Tips for preparing an SD card for the raspberry pi on windows

The Raspberry Pi will probably be available to buy in the store sometime within the next ten days and one of  the operating system sd card images is already available (debian) with another to follow in a day or so (fedora) so it's time to start thinking about making an sd card for use with the raspberry pi.

If your main machine is a linux system then you should have no problem, a standard dd will be fine but under windows not only do we not have a dd program (we do but it's not a pleasant experience and windows users are not command line junkies on the whole so use something like Win32DiskImager or equivalent) but there are a couple of gotchas that might catch the unaware out.

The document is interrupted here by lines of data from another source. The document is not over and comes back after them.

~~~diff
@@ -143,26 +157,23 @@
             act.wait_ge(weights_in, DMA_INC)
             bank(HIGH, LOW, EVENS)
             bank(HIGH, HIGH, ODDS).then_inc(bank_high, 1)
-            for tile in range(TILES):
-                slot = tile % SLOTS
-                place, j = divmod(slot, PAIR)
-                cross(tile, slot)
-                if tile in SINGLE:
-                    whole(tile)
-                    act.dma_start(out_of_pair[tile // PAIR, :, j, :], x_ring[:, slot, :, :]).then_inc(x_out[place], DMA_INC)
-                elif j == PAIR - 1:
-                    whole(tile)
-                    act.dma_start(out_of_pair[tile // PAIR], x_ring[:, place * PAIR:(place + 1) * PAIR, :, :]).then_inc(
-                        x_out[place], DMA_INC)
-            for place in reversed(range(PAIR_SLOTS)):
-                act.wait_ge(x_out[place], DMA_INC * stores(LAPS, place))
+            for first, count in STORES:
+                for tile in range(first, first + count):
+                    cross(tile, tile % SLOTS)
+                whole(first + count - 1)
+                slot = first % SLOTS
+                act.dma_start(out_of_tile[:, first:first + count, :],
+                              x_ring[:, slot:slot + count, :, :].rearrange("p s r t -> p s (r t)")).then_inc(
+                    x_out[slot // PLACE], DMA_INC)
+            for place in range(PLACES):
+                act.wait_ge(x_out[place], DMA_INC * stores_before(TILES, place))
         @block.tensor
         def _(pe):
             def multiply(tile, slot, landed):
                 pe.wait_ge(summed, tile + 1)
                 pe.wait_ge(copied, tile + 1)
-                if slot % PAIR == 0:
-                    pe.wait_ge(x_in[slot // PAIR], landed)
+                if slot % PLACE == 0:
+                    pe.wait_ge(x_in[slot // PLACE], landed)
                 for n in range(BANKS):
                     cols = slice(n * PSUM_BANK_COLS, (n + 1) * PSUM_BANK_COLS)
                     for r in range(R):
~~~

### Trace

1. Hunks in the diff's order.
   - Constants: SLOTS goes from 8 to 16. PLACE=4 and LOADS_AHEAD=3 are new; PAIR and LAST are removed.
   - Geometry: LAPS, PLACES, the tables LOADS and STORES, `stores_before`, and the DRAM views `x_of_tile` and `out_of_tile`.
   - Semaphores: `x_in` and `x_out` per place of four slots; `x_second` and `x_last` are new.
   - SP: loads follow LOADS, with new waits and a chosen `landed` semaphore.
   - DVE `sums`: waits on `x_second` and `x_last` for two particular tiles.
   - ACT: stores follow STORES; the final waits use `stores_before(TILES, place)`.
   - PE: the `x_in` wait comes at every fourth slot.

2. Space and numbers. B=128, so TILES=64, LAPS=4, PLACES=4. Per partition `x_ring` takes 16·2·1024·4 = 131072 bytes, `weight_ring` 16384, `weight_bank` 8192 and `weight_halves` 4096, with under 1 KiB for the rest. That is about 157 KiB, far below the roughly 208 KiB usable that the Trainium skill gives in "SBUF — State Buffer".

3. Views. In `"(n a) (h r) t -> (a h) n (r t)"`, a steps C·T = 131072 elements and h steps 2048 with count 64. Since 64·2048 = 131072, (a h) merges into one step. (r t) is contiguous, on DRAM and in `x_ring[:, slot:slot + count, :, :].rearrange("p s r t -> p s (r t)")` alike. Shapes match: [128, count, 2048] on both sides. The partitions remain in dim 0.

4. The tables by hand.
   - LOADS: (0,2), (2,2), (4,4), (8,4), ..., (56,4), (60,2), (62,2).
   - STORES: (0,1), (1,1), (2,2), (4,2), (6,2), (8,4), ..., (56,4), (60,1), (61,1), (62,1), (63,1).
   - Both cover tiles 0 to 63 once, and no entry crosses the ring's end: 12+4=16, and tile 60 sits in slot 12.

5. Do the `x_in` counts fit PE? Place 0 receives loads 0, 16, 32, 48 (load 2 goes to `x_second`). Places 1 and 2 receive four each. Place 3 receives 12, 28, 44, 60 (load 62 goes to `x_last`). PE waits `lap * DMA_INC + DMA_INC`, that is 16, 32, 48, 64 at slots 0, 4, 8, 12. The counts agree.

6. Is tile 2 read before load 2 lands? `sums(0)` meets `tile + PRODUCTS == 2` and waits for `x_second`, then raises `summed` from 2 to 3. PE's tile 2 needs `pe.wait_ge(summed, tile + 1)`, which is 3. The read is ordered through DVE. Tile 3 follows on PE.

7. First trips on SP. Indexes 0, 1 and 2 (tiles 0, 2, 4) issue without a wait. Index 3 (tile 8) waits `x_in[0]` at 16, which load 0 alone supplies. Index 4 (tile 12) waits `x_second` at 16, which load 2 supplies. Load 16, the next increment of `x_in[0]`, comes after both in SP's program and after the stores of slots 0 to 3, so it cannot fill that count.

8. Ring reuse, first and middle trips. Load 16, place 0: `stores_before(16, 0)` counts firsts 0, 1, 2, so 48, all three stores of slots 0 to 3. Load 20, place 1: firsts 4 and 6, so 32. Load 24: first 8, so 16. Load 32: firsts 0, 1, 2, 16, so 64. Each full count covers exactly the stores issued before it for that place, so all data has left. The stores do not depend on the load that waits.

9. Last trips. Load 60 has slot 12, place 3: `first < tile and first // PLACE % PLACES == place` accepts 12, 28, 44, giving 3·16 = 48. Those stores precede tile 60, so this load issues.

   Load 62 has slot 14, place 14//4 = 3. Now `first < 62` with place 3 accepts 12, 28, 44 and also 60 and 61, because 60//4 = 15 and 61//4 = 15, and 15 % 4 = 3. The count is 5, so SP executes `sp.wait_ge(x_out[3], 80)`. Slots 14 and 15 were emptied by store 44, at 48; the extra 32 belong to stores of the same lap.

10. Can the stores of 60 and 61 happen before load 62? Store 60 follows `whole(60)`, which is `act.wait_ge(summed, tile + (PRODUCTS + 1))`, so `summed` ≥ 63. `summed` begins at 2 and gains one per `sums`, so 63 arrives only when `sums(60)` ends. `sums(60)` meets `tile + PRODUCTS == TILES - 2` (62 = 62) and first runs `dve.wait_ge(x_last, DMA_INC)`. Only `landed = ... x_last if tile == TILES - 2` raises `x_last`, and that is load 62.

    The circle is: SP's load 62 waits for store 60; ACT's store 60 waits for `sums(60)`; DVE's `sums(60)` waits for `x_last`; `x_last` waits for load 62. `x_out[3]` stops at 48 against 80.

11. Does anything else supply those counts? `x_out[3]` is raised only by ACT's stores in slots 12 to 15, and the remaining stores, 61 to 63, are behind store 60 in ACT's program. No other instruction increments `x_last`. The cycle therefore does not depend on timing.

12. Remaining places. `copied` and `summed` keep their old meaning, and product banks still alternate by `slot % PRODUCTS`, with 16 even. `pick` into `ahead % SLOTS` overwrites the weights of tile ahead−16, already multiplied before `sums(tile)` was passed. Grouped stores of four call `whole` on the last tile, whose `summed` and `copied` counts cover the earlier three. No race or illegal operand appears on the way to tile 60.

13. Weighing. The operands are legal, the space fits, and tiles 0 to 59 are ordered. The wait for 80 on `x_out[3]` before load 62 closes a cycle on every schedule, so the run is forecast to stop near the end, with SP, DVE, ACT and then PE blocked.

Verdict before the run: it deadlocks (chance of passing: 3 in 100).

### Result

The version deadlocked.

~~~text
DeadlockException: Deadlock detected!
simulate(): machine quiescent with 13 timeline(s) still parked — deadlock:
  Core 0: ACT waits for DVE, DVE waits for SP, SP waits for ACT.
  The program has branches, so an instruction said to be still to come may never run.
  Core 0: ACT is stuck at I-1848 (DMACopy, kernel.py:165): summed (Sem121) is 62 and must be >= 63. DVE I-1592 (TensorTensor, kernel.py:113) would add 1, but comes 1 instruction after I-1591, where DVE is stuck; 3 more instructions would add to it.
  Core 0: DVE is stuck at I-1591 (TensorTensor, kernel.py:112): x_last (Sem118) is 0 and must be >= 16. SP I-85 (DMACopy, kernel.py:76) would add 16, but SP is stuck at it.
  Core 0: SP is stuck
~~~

The main gotcha is that although your computer has a builtin sd card reader/writer and it works with your cellphone or camera sd card perfectly well it might not work for creating a bootable sd. The biggest problem builtin sd card reader/writer is the ricoh one in HP laptops although other makes of sd card hardware and laptops also have this problem. When you use a builtin reader/writer and it is goingto fail it doesn't always tell you that it's failed so the first thing you now something is wrong is that your raspberry pi (or other target device) won't boot So although you have a builtin sd card reader/writer it is a good idea to get hold of a USB SD card reader/writer and use that for making your bootable SD card. [I have no real idea why builtin reader/writers have problems making bootable sd cards but my thinking is that the controller in the builtin ones was cut down for windows machines to save a few pennies as noone thought that they'd want to write to the 0 to xxxx areas of the SD card]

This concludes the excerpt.